Material provided
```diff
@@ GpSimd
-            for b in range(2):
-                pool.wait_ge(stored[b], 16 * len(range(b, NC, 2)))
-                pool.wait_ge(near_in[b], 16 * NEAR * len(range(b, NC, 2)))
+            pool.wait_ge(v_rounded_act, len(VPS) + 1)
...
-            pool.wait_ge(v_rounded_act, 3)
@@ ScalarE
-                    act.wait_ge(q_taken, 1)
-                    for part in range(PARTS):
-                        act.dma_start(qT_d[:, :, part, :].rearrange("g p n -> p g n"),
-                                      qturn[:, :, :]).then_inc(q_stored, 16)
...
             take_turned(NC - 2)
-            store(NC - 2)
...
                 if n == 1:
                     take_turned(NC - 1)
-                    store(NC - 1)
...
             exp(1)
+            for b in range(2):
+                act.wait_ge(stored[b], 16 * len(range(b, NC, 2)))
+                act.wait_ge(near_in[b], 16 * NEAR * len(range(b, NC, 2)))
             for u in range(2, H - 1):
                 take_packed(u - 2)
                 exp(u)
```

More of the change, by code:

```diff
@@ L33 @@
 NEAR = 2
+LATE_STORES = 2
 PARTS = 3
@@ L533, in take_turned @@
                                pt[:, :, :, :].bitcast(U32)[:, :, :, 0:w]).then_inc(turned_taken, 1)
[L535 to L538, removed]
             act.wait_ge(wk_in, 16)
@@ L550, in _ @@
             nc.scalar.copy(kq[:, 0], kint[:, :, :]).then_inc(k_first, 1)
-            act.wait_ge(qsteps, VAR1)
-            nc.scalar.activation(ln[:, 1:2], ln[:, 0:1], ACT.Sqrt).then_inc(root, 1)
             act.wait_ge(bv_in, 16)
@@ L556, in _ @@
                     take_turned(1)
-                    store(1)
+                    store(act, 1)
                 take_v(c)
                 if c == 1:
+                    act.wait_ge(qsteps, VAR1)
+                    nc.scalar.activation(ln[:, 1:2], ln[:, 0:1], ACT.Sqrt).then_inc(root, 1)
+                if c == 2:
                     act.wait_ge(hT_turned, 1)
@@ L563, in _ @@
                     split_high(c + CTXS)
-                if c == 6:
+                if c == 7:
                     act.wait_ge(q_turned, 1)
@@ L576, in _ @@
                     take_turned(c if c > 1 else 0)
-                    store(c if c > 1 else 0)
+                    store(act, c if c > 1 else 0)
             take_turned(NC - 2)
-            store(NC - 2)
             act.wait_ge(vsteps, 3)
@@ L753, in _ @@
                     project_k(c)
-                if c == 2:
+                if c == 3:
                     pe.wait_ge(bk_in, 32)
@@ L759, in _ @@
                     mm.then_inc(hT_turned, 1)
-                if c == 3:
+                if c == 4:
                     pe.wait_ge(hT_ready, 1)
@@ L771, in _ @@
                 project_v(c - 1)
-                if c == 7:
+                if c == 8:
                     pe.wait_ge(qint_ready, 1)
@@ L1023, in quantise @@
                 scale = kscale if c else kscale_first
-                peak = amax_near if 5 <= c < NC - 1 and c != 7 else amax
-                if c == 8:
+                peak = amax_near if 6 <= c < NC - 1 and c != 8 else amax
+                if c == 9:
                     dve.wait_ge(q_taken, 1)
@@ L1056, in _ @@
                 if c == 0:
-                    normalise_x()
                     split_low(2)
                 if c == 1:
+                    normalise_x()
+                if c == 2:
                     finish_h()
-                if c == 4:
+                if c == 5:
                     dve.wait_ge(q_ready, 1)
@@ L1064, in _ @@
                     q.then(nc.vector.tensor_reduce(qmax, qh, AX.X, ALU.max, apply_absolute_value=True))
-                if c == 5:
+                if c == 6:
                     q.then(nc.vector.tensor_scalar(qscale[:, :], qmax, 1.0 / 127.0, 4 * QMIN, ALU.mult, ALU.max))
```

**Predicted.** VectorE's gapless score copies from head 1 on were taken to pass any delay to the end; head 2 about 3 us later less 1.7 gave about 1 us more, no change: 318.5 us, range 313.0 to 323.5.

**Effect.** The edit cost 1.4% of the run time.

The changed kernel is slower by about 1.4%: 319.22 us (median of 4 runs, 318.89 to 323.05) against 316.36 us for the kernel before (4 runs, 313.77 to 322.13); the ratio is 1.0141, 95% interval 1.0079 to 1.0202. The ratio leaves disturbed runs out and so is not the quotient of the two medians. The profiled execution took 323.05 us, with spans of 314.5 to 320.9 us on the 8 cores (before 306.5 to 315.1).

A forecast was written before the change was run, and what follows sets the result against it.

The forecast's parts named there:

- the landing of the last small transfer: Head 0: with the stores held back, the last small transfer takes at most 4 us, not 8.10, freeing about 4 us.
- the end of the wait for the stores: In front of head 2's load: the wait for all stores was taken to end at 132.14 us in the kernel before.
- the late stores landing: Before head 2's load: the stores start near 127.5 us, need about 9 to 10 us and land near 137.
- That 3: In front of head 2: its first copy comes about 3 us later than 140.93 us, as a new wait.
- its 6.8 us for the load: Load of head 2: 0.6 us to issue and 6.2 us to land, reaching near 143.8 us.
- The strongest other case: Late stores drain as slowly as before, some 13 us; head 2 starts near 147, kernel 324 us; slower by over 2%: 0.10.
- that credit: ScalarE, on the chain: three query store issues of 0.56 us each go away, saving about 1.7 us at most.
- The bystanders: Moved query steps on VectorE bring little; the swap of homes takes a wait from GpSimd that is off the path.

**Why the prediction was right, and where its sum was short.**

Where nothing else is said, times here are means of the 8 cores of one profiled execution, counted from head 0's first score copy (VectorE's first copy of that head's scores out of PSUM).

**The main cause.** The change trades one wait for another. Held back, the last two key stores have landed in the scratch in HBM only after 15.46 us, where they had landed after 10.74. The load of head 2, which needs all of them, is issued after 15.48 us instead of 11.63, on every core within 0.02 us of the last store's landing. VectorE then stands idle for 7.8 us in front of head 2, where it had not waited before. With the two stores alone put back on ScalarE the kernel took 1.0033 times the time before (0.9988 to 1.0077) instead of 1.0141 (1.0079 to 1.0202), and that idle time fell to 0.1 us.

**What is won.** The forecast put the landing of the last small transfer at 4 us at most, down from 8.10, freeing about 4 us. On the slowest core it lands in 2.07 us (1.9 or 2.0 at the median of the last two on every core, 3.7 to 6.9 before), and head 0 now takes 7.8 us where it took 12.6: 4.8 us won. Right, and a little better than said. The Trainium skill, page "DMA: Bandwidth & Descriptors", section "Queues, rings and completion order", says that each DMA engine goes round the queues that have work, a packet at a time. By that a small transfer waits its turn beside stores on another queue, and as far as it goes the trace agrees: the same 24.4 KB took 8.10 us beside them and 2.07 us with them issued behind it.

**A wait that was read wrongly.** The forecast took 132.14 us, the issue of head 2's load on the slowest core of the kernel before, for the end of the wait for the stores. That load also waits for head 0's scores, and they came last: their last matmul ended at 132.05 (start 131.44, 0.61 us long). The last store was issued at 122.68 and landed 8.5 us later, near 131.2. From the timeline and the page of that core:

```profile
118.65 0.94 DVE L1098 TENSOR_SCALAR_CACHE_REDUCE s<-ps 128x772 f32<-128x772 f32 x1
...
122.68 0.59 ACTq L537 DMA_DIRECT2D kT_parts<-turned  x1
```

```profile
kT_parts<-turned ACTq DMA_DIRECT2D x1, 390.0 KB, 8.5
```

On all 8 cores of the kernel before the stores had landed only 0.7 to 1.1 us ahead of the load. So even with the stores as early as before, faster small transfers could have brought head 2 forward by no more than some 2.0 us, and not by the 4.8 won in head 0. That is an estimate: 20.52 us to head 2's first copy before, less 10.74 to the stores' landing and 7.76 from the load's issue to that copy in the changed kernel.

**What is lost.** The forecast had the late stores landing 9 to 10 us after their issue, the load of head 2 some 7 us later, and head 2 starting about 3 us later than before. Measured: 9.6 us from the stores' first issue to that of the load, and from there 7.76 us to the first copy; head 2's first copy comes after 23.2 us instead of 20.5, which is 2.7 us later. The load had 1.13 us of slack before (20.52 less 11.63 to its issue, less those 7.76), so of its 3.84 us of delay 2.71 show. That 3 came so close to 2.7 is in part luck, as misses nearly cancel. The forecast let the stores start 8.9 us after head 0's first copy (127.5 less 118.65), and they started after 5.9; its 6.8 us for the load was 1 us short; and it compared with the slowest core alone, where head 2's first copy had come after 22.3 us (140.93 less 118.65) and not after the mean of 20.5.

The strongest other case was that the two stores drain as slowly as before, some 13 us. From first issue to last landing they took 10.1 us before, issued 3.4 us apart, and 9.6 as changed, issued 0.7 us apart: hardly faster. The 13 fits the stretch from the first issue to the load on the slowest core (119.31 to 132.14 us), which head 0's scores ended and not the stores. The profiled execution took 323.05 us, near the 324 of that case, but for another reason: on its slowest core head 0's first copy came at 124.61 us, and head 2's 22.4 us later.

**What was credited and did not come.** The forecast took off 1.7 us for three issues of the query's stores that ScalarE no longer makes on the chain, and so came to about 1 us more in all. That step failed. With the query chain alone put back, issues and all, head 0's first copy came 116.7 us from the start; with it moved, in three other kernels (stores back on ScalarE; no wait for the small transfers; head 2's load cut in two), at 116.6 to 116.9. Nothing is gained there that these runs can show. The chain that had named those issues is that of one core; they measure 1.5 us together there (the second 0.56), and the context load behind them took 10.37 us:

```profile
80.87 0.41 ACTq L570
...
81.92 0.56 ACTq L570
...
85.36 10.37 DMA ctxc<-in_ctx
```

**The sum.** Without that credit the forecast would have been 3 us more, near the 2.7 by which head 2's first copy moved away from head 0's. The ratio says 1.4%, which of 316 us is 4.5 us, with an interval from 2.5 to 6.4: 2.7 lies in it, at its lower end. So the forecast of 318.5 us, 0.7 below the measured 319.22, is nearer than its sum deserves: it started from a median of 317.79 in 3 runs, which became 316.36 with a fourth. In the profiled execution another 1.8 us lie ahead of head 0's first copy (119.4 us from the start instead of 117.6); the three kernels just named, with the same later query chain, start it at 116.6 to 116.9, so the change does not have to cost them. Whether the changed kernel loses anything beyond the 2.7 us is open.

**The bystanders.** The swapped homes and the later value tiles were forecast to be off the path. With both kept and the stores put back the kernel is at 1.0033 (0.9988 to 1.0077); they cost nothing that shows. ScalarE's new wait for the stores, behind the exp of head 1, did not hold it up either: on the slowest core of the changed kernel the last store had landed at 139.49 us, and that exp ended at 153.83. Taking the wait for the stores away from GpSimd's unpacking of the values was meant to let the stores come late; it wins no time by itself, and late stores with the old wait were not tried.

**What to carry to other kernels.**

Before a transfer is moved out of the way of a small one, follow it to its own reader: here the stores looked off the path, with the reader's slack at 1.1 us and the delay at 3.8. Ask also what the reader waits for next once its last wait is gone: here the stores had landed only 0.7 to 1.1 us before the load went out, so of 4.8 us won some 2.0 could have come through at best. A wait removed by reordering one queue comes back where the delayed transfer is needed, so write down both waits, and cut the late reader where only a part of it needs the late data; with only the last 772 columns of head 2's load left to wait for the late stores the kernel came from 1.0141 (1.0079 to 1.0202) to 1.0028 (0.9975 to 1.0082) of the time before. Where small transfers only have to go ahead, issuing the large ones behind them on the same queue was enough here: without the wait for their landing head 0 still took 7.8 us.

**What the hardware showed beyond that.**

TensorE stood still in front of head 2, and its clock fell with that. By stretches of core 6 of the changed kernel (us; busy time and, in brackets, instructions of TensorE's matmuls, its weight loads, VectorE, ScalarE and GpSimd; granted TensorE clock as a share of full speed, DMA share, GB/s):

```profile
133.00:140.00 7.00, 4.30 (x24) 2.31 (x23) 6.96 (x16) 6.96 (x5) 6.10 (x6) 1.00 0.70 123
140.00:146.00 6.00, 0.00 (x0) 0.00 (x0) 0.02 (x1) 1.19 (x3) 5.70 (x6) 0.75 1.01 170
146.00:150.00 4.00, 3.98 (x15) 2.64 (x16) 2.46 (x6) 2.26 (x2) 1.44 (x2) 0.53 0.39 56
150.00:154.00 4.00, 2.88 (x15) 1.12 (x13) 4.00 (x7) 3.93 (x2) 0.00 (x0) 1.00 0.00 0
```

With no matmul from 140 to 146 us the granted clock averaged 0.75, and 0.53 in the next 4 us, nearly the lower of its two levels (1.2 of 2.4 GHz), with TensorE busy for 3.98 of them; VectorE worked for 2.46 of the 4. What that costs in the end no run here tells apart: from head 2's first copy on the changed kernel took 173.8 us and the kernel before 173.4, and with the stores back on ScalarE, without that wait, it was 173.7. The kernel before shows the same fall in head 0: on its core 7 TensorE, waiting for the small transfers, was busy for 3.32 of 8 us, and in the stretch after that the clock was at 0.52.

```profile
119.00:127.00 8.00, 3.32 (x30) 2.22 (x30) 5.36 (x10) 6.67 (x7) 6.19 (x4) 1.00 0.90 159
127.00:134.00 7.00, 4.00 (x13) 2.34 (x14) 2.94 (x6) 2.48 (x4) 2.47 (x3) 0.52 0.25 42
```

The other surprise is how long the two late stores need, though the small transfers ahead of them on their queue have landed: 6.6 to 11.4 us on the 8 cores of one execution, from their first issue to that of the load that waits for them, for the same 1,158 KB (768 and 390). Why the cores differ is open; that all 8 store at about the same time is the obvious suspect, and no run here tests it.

Task prompt
Note down each line above where the word "against" occurs.

Exercise solution
The changed kernel is slower by about 1.4%: 319.22 us (median of 4 runs, 318.89 to 323.05) against 316.36 us for the kernel before (4 runs, 313.77 to 322.13); the ratio is 1.0141, 95% interval 1.0079 to 1.0202. The ratio leaves disturbed runs out and so is not the quotient of the two medians. The profiled execution took 323.05 us, with spans of 314.5 to 320.9 us on the 8 cores (before 306.5 to 315.1).
A forecast was written before the change was run, and what follows sets the result against it.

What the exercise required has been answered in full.